Machine learning algorithms for building height estimations using ICESat-2/ATLAS and Airborne LiDAR data

Abstract

Building height information is essential for determining urban morphology, urban planning studies, and manage sustainable growth. This study aims to use machine learning algorithms to estimate building heights from airborne LiDAR and spaceborne ICESat-2/ATLAS data. The performance of different machine learning algorithms was investigated when analyzing ICESat-2/ATLAS and airborne LiDAR data. The accuracy of building height information was compared with field measurements.
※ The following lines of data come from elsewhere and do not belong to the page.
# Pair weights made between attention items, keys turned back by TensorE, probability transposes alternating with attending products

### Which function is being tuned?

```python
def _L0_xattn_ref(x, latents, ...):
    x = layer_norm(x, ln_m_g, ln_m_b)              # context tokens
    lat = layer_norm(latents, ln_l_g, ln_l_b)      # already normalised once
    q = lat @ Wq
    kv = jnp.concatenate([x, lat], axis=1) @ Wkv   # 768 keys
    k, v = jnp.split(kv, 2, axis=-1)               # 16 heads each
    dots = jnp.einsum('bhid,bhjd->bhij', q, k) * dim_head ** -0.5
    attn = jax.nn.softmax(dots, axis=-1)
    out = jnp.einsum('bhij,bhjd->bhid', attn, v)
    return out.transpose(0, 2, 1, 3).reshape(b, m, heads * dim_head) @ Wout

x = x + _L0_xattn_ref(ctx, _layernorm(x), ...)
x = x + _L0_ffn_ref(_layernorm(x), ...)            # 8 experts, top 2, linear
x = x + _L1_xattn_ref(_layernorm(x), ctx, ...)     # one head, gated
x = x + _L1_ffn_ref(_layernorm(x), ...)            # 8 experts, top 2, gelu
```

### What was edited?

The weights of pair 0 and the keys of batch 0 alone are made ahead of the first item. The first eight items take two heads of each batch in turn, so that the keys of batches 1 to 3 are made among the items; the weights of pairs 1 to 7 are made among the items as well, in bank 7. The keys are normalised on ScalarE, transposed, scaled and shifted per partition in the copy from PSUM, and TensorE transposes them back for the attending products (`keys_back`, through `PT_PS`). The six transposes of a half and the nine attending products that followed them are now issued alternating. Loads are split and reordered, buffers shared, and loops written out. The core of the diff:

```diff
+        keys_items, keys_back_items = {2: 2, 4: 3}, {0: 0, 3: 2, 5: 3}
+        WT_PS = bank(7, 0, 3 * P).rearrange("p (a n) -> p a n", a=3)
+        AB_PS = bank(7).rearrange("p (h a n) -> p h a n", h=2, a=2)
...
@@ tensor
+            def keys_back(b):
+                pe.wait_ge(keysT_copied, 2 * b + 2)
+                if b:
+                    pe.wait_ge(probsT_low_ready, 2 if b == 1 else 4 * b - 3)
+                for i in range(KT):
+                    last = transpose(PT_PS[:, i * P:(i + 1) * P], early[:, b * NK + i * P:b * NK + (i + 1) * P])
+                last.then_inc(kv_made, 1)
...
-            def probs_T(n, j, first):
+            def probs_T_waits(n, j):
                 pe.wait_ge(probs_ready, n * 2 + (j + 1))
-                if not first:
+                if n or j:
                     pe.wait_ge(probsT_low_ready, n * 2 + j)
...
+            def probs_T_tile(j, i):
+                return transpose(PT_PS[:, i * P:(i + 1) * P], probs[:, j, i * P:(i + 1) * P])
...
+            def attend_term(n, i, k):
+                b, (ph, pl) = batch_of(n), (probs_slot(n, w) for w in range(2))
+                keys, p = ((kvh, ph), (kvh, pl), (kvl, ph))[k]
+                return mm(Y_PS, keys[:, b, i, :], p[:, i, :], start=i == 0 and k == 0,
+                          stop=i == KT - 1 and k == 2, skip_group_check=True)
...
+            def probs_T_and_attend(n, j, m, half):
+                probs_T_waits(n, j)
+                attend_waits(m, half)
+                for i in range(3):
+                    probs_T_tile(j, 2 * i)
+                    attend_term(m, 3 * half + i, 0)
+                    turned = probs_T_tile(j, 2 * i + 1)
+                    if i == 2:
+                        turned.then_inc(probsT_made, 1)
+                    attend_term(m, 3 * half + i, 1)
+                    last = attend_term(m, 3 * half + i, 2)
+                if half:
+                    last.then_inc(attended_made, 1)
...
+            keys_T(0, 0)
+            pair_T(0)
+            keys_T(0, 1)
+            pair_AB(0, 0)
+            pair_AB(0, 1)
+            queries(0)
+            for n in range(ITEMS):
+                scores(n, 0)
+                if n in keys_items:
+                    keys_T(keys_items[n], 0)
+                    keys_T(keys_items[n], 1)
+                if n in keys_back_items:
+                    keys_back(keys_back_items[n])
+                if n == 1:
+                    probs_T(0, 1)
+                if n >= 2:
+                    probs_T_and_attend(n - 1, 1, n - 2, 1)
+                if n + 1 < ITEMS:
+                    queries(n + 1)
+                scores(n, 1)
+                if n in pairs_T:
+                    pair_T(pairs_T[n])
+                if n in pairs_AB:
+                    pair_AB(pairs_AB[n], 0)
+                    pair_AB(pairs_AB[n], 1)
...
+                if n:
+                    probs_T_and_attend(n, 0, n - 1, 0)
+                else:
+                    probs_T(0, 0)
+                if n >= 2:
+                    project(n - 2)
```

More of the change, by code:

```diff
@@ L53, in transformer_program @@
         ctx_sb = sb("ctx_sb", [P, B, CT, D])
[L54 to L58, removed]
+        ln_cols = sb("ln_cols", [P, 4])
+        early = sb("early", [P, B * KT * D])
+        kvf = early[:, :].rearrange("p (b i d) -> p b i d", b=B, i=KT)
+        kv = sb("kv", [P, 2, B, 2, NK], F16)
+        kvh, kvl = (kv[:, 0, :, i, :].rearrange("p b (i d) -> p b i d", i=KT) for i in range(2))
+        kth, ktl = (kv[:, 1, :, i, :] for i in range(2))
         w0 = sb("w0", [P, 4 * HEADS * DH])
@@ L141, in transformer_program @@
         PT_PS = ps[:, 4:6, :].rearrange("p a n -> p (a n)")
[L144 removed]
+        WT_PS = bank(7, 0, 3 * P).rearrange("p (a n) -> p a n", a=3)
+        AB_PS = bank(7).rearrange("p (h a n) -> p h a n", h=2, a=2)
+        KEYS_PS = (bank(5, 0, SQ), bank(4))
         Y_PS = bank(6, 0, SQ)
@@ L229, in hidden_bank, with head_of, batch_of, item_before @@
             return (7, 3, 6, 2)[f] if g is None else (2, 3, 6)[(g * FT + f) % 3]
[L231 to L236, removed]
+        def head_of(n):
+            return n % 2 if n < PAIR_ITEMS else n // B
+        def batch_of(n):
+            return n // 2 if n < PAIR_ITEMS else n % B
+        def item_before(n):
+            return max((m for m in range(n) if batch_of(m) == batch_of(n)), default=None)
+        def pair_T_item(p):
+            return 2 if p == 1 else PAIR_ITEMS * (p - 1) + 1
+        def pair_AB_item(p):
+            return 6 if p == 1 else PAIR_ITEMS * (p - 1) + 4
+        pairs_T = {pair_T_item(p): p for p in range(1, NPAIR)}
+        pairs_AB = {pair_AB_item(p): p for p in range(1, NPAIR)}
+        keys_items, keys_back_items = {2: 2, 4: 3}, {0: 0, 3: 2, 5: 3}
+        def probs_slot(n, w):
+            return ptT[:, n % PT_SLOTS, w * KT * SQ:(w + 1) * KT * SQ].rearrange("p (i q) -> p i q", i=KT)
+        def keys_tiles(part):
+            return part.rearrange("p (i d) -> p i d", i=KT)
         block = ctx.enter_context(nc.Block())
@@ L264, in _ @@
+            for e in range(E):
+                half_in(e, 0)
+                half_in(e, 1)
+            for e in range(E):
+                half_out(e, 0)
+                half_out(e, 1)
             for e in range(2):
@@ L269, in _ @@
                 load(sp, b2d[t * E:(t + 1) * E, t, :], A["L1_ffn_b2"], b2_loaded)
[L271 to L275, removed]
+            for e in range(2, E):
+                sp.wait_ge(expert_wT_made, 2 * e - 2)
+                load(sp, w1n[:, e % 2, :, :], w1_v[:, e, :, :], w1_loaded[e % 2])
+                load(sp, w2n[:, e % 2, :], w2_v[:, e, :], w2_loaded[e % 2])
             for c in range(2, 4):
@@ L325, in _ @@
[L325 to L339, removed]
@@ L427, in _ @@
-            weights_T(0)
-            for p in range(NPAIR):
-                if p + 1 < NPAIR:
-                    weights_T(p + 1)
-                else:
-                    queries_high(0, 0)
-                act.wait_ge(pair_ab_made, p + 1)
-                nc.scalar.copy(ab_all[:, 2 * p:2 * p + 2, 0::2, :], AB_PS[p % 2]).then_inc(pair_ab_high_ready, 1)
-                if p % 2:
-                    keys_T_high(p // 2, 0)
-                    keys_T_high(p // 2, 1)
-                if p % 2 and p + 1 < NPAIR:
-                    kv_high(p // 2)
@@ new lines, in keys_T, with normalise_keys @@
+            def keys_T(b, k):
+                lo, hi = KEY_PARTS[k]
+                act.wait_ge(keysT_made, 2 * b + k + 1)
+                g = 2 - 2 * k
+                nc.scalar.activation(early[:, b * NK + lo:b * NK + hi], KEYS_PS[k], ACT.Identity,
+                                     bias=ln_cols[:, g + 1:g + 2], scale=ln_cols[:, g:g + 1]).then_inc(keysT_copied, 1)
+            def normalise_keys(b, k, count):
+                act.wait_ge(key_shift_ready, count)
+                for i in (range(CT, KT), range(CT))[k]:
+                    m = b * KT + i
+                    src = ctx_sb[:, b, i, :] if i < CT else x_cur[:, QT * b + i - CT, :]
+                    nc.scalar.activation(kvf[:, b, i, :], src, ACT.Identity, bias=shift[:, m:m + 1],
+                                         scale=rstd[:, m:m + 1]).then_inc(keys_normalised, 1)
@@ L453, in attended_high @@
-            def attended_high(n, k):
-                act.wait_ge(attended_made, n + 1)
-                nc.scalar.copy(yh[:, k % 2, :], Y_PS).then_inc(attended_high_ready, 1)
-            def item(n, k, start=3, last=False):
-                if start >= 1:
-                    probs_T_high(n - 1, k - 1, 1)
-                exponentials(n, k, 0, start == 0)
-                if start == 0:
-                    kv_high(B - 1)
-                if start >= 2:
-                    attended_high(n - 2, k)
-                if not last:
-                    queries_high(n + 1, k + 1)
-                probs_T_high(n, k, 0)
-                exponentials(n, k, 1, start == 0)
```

Machine learning algorithms such as K-Nearest Neighbors (K-NN), Random Forest (RF), Support Vector Machines (SVM), Artificial Neural Networks (ANNs), and Random Sample and Consensus (RANSAC) were used to classify spaceborne and airborne LiDAR data. Among all the algorithms applied to ICESat-2/ATLAS, the RF algorithm provided the best results for the strong and weak beams with 0.9683 and 0.9614, respectively. The K-NN yielded the best result for the airborne LiDAR dataset with 0.9999. Statistical analyzes were applied to both LiDAR datasets. The results of statistical analyzes for the pair of field measurement and ICESat-2 were R² = 0.9894, RMSE = 0.4131, MSE = 0.1706, MAE = 0.3184, and ME = 0.0003; for the pair of field measurement and airborne LiDAR: R² = 0.8368, RMSE = 1.9646, MSE = 3.8597, MAE = 1.0586, and ME = -0.3450; and for the pair of airborne LiDAR and ICESat-2: R² = 0.8275, RMSE = 1.6664, MSE = 2.7770, MAE = 0.9040, and ME = 0.4598. As a result of the analysis, it was seen that the data obtained from the ICESat-2 system was successful in estimating building height and provided reliable data.